Terraforming and infrastructure management is a common concern for all fleet managers that use a bin packed data plane deployment topology. A shared service would ensure consistency and reliability with data plane cluster fleet management and scaling.

The high-level idea for the API is to achieve:

  • Policy endpoint that allows API users to define the structure of their managed service dataplane cluster (e.g. what should be included in terraforming - addons, resources etc)
  • Capacity Pool endpoint which allows API users to likely define some restrictions around their capacity pool. Minimum, maximum clusters etc

These are rough ideas above about how this might work. As spikes are completed, this Epic should become more concrete.

User Narrative

Joe, a development lead from ProductA has been tasked with turning it into a managed service, running on a managed OpenShift offering. Joe knows that this new managed service will colocate separate customers service instances on the same managed OpenShift cluster.

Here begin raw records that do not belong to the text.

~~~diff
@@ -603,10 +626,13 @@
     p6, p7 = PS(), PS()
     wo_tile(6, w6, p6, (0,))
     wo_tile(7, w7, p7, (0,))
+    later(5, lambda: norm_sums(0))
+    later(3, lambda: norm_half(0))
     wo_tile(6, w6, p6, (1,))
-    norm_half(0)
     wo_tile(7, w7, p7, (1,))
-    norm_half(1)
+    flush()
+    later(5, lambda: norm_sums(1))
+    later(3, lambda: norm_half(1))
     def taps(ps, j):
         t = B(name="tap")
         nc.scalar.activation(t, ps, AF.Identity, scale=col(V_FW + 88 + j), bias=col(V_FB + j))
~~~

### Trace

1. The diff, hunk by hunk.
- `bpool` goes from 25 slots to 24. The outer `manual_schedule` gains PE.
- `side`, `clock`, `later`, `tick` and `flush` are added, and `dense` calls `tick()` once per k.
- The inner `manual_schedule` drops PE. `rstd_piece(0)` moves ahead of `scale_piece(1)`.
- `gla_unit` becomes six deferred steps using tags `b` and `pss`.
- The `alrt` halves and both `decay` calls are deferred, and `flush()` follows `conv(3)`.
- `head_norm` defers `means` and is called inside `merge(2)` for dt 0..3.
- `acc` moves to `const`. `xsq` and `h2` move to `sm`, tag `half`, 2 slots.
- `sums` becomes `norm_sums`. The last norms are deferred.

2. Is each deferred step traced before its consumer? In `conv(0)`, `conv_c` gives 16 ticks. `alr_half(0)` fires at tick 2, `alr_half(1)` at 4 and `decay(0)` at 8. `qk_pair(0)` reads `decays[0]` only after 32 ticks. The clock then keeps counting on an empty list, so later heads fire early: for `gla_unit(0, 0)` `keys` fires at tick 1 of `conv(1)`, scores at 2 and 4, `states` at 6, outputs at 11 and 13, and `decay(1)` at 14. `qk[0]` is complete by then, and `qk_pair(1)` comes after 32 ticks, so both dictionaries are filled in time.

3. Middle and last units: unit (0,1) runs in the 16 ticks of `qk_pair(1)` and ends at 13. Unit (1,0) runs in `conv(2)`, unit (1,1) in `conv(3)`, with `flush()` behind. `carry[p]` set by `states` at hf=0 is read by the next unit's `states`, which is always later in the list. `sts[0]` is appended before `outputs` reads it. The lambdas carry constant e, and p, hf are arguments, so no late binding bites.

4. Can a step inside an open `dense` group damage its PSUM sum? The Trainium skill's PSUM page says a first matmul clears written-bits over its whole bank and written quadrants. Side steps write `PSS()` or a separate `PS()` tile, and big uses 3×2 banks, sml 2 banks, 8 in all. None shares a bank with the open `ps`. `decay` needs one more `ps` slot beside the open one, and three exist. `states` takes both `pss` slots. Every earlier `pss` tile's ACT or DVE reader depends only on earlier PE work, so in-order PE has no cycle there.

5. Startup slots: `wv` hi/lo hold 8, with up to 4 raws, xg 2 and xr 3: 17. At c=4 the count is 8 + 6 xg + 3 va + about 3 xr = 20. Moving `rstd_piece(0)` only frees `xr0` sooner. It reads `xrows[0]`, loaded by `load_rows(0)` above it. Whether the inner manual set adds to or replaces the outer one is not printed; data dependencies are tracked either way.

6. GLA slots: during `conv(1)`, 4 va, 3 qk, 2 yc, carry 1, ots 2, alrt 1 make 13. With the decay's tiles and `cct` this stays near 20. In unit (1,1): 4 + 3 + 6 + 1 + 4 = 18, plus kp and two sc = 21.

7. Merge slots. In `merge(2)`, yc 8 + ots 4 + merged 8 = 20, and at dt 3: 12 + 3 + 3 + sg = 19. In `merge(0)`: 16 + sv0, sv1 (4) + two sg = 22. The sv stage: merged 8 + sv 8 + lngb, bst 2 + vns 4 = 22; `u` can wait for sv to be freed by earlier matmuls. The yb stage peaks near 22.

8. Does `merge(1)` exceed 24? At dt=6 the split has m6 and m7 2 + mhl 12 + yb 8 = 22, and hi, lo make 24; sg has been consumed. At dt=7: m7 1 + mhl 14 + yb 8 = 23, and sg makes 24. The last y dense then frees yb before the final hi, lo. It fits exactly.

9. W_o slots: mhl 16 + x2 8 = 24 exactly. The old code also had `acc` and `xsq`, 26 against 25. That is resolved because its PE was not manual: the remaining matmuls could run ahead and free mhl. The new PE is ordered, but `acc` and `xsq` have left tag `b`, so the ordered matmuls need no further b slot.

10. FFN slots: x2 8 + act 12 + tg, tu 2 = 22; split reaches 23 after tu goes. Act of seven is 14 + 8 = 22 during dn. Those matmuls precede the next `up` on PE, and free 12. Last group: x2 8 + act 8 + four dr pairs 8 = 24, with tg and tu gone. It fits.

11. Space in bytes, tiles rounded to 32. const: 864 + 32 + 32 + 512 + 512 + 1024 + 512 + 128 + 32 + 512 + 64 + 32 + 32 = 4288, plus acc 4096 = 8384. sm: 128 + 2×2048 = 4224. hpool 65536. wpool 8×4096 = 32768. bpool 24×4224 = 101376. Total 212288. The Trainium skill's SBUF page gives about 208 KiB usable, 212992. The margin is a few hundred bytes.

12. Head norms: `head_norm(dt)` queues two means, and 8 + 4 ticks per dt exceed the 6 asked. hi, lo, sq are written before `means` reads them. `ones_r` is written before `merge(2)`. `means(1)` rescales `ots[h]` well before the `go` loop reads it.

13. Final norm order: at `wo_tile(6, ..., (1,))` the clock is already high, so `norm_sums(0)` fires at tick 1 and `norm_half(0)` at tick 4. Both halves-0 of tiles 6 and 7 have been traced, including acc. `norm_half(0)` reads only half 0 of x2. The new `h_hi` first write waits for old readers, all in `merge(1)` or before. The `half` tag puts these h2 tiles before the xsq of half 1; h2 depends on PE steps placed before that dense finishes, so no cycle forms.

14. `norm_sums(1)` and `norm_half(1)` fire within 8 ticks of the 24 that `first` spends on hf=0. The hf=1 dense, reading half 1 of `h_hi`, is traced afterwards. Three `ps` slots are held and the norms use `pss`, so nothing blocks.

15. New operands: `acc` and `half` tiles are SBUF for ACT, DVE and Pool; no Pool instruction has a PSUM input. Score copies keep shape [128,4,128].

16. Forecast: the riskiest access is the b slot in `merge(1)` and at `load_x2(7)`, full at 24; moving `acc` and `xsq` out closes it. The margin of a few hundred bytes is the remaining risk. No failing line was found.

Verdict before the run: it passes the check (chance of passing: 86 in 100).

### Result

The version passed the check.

Joe hears about the Infrastructure fleet manager, which suits this bin packed deployment topology perfectly. Joe creates a blueprint for his managed service and instantiates a fleet of clusters created using his blueprint in a specific cloud provider and region.

Job Stories

  • As a SaaS developer, I want to define the blueprint for my SaaSs data plane cluster, so the data plane fleet can be created in a consistent and reliable way.
  • As a Saas developer, I would prefer the blueprint to be cloud provider agnostic, so that I only have to define one blueprint for my data plane.
  • As a Saas developer, I want to define machinepools and node sizes within my blueprint, so that I can provision services on different node sizes.
  • As a SaaS developer, I want an observability stack and my custom observability resources included in each data plane cluster, so that the service instances can be managed by an SRE team.
  • As a SaaS developer, I want the ability to create a pool of my SaaSs data plane clusters from a defined blueprints version, so that I can start provisioning service instances
  • As a SaaS developer, I want the ability to update the blueprint for my SaaSs data plane cluster with versioning, so that I can update the blueprint used for cluster pools independently.
  • As a SaaS developer, I want to retrieve the clusters from my SaaSs data plane cluster pools, so that I can choose where to provision service instances.
  • When a given data plane cluster's available compute resources have fallen below a threshold, I want the number of nodes scaled in the cluster, so I can continue to provision service instances.
  • When a given data plane cluster has reached my defined maximum capacity, I want a new data plane cluster added to the cluster pool, so I can continue to provision service instances.

Analysis

(links to analysis docs containing architecture design work, requirements gathering, etc)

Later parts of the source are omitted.